Posted: 2023-10-20
One of the strategies is to buy cheap summer gas, store it for few months, and sell as expensive winter gas. Easily said than done. But how much should you pay for the storage facility and how to hedge the risk?
In this post we are going to review a simple gas storage model with static replication. This is an educational exercise and it is designed for simplicity.
Natural Gas storage is a critical function that operators use to balance the demand and supply especially during summer / winter seasons. Historically the heating demand for Natural Gas during winter is much higher than summer power burn and industrial demand which is reflected in the gas forward curve.
As mentioned earlier, winter Natural Gas demand is typically higher than available supply hence winter prices are also typically higher than summer prices. Gas storage owners use this phenomenon to buy “cheap” gas during summer months and sell during more expensive winter months.
Let us look at a simple storage model with 1y firm contract with no ratchets, no injection, draw and financing costs and no bid-offer or locational spreads. The hedge will follow static replication method, which means we are not taking volatility into consideration just price levels.
To solve optimization problem, we need to first define a target function. We are going to maximize revenue by buying gas and selling it later. The schedule will be subject to constraints: - maximum storage level cannot be greater than 100,000 dekatherms - maximum daily injection rate cannot be greater than 2,000 dekatherms - maximum daily withdrawal rate cannot be greater than 4,000 dekatherms
This formula describes our target function: $$ \max \sum Q{ij}(P{j}-P{i}) $$ , where: $Q{ij}$ means we are buying $Q$ dekatherms in month $i$, keeping it in storage and selling the same amount in month $j$. $P{i}$ and $P{j}$ are respective purchase and sell prices.

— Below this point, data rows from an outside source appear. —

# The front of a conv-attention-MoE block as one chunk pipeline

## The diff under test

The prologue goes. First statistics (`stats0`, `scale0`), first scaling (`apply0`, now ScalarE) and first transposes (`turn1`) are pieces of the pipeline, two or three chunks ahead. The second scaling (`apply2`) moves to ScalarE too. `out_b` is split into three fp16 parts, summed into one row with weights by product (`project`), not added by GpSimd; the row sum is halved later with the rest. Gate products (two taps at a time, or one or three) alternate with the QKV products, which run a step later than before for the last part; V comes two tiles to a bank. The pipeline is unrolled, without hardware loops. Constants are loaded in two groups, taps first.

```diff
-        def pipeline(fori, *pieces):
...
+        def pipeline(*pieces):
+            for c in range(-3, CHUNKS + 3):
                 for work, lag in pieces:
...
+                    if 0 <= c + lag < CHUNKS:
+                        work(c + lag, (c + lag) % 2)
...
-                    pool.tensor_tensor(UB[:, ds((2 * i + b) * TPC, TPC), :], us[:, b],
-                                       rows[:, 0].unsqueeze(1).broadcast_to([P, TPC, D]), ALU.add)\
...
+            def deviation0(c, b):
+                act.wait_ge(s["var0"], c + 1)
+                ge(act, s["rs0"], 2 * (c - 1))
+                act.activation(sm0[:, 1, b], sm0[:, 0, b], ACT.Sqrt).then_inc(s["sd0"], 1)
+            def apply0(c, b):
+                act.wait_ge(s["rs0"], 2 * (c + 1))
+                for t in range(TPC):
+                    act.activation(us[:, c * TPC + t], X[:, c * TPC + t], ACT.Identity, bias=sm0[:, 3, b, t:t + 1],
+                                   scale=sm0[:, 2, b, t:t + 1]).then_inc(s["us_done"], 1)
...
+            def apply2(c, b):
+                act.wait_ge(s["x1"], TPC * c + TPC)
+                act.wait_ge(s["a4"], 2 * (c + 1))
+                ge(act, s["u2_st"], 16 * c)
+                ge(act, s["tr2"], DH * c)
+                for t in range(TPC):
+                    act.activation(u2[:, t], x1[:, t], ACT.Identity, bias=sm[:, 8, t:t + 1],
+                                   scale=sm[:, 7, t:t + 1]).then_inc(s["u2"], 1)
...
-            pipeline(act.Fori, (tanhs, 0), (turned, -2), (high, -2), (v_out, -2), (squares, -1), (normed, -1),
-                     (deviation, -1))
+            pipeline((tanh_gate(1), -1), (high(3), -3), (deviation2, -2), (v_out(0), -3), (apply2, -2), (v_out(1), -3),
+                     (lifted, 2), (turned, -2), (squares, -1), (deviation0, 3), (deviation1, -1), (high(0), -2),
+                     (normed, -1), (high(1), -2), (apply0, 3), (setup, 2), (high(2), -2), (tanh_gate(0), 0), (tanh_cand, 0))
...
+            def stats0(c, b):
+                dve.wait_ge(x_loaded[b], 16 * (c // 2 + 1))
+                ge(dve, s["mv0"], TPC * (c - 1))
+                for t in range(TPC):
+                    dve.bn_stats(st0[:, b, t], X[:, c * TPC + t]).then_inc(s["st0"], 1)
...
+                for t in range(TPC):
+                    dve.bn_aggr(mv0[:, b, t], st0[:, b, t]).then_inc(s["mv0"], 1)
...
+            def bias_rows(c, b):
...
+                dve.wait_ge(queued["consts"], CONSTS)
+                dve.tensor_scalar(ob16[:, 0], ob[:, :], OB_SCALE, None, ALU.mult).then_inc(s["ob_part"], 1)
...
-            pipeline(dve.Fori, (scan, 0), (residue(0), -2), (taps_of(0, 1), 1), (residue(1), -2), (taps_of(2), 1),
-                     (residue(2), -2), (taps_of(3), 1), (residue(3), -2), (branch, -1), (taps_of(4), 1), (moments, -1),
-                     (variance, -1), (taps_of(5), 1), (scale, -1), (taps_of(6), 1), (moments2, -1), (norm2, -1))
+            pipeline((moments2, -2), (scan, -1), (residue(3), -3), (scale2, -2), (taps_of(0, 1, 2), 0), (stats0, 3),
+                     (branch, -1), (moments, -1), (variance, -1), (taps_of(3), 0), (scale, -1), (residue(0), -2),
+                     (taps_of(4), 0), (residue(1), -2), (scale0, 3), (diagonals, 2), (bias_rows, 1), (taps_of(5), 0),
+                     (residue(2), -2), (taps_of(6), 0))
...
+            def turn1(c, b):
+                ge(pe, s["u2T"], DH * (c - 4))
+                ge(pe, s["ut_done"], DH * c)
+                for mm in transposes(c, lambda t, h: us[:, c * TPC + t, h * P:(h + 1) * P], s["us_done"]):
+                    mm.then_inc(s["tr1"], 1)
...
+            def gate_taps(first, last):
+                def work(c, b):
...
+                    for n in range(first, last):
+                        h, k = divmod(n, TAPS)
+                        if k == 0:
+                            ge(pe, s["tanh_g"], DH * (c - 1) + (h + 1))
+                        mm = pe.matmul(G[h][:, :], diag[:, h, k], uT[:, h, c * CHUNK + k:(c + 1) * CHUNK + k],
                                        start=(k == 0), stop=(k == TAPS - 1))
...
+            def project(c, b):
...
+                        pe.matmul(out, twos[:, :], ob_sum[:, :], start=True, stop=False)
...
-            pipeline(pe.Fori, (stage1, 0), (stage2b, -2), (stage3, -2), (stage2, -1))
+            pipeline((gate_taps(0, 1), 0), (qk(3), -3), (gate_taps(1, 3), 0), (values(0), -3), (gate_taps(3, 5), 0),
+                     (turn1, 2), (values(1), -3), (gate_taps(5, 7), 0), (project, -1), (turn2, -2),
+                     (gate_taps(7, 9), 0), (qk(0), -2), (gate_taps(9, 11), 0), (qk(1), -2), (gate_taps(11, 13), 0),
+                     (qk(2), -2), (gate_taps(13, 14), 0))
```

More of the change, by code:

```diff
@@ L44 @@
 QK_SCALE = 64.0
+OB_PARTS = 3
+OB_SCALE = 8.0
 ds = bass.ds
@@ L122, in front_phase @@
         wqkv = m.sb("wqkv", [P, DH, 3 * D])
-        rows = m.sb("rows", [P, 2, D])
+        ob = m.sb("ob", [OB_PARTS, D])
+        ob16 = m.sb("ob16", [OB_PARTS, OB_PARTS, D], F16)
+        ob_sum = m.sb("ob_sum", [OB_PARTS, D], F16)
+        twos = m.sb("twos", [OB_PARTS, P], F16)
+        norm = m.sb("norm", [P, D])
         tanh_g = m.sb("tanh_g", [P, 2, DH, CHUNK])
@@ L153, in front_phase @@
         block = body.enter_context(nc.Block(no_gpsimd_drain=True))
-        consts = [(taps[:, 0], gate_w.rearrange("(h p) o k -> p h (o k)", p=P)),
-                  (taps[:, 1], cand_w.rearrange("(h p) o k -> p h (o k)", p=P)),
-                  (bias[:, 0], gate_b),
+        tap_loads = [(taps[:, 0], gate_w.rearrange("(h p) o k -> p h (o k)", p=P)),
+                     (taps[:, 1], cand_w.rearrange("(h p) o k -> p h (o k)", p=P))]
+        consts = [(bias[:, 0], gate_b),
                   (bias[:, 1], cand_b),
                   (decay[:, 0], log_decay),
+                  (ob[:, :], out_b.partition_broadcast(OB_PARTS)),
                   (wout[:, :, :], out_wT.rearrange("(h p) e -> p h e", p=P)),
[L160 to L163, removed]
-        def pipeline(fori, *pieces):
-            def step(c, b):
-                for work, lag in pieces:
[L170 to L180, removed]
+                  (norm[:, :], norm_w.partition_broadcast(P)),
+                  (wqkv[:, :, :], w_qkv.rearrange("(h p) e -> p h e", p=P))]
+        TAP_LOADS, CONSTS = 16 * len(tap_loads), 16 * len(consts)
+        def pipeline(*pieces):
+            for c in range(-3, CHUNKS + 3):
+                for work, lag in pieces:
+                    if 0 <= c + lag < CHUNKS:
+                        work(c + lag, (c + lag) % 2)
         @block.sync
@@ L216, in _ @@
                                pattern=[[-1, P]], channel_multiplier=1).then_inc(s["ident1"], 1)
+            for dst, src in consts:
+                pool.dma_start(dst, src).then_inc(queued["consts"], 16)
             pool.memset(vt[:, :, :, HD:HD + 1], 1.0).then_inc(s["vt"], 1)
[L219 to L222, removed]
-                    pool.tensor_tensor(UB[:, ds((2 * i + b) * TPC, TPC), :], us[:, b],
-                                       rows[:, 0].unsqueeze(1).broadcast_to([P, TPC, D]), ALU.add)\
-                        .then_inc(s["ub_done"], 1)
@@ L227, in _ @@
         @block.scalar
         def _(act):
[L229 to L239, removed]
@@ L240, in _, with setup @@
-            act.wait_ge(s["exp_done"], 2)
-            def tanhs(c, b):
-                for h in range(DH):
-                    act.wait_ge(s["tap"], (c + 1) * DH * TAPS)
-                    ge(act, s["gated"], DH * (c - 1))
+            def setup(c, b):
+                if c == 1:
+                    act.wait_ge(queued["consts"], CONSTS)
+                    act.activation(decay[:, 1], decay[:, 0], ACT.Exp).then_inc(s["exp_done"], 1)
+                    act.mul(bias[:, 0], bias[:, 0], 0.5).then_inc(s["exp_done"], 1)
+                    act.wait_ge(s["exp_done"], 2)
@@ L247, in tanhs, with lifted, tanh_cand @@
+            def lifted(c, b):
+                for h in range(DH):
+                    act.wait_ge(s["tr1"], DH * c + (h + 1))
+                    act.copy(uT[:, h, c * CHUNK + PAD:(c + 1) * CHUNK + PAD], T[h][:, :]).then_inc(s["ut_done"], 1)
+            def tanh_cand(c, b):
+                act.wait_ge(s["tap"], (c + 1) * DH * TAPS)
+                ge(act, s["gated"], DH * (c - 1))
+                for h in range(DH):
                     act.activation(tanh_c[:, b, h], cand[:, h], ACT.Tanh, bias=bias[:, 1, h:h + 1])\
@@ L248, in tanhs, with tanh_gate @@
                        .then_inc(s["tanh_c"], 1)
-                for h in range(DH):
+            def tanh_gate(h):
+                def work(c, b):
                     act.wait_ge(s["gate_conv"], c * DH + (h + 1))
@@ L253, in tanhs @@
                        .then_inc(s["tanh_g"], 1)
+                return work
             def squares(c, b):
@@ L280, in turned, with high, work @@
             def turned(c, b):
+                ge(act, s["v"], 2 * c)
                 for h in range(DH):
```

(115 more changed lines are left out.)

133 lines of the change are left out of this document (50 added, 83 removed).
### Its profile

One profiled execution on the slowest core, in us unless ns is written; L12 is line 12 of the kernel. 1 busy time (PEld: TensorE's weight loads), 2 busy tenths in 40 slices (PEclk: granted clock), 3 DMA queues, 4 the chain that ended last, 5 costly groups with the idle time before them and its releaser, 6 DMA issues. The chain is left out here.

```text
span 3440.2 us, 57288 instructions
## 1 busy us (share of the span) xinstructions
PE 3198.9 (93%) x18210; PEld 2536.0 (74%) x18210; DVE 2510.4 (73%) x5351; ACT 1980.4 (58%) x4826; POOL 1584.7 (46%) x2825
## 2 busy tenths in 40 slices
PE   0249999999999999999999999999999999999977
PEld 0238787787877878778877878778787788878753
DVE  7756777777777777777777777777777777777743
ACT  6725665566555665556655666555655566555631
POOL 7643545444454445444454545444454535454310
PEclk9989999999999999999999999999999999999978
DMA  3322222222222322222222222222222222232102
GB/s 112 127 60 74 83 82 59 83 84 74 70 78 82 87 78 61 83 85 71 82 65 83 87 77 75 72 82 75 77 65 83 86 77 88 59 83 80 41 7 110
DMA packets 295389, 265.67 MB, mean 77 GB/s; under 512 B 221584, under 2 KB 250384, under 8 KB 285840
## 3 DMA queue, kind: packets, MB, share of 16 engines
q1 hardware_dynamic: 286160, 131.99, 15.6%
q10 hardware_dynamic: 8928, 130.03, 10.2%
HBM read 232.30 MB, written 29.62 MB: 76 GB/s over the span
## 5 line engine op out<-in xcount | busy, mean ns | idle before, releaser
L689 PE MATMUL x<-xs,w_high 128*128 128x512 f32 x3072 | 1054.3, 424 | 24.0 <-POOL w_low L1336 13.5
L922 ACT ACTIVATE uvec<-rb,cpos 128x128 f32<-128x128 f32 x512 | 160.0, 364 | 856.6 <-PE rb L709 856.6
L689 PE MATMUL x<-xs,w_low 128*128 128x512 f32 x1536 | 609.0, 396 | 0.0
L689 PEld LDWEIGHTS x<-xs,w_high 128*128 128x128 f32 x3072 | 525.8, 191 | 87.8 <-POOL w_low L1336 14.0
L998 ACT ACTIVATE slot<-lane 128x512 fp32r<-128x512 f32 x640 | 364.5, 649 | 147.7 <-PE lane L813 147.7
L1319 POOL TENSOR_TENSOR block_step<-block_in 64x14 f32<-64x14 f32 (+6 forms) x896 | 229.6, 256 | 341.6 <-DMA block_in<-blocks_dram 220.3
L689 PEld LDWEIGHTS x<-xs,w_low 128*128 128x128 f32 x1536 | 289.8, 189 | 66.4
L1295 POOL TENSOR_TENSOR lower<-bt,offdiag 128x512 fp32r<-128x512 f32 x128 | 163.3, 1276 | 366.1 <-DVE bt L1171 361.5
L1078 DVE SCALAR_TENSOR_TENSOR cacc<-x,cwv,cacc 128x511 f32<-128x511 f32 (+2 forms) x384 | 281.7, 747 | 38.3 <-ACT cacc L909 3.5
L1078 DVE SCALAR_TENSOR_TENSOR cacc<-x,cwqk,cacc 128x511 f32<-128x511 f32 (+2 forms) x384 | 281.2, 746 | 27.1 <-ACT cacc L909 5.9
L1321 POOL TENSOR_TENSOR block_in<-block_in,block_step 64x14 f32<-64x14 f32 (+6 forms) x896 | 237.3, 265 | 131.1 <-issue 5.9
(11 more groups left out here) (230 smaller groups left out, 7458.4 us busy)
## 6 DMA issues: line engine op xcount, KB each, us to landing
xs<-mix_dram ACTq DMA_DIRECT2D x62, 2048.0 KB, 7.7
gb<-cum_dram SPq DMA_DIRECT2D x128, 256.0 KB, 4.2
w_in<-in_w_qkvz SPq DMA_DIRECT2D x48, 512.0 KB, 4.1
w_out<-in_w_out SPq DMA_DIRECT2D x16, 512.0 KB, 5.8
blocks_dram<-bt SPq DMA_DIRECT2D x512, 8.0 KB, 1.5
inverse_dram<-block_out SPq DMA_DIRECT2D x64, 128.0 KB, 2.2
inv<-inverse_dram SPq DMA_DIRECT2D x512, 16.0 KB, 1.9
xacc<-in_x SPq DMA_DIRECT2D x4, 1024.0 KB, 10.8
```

We are going to skip constraints for brevity, the target formula and constraints are implemented in attached Excel sheet.
Using Excel solver shows that we can make revenue of USD 39,520 so if storage costs less than that we can make some profit.
Here is calculated hedging plan. For example, we need to buy 3 April’21 contracts at price 2.921 and sell 3 Jan’22 contracts at price 3.294 to hedge the P&L.
This chart shows amount of gas in storage for calculated plan vs the forward prices. The solver did an excellent job and constrained maximum storage level to 100,000 as was required.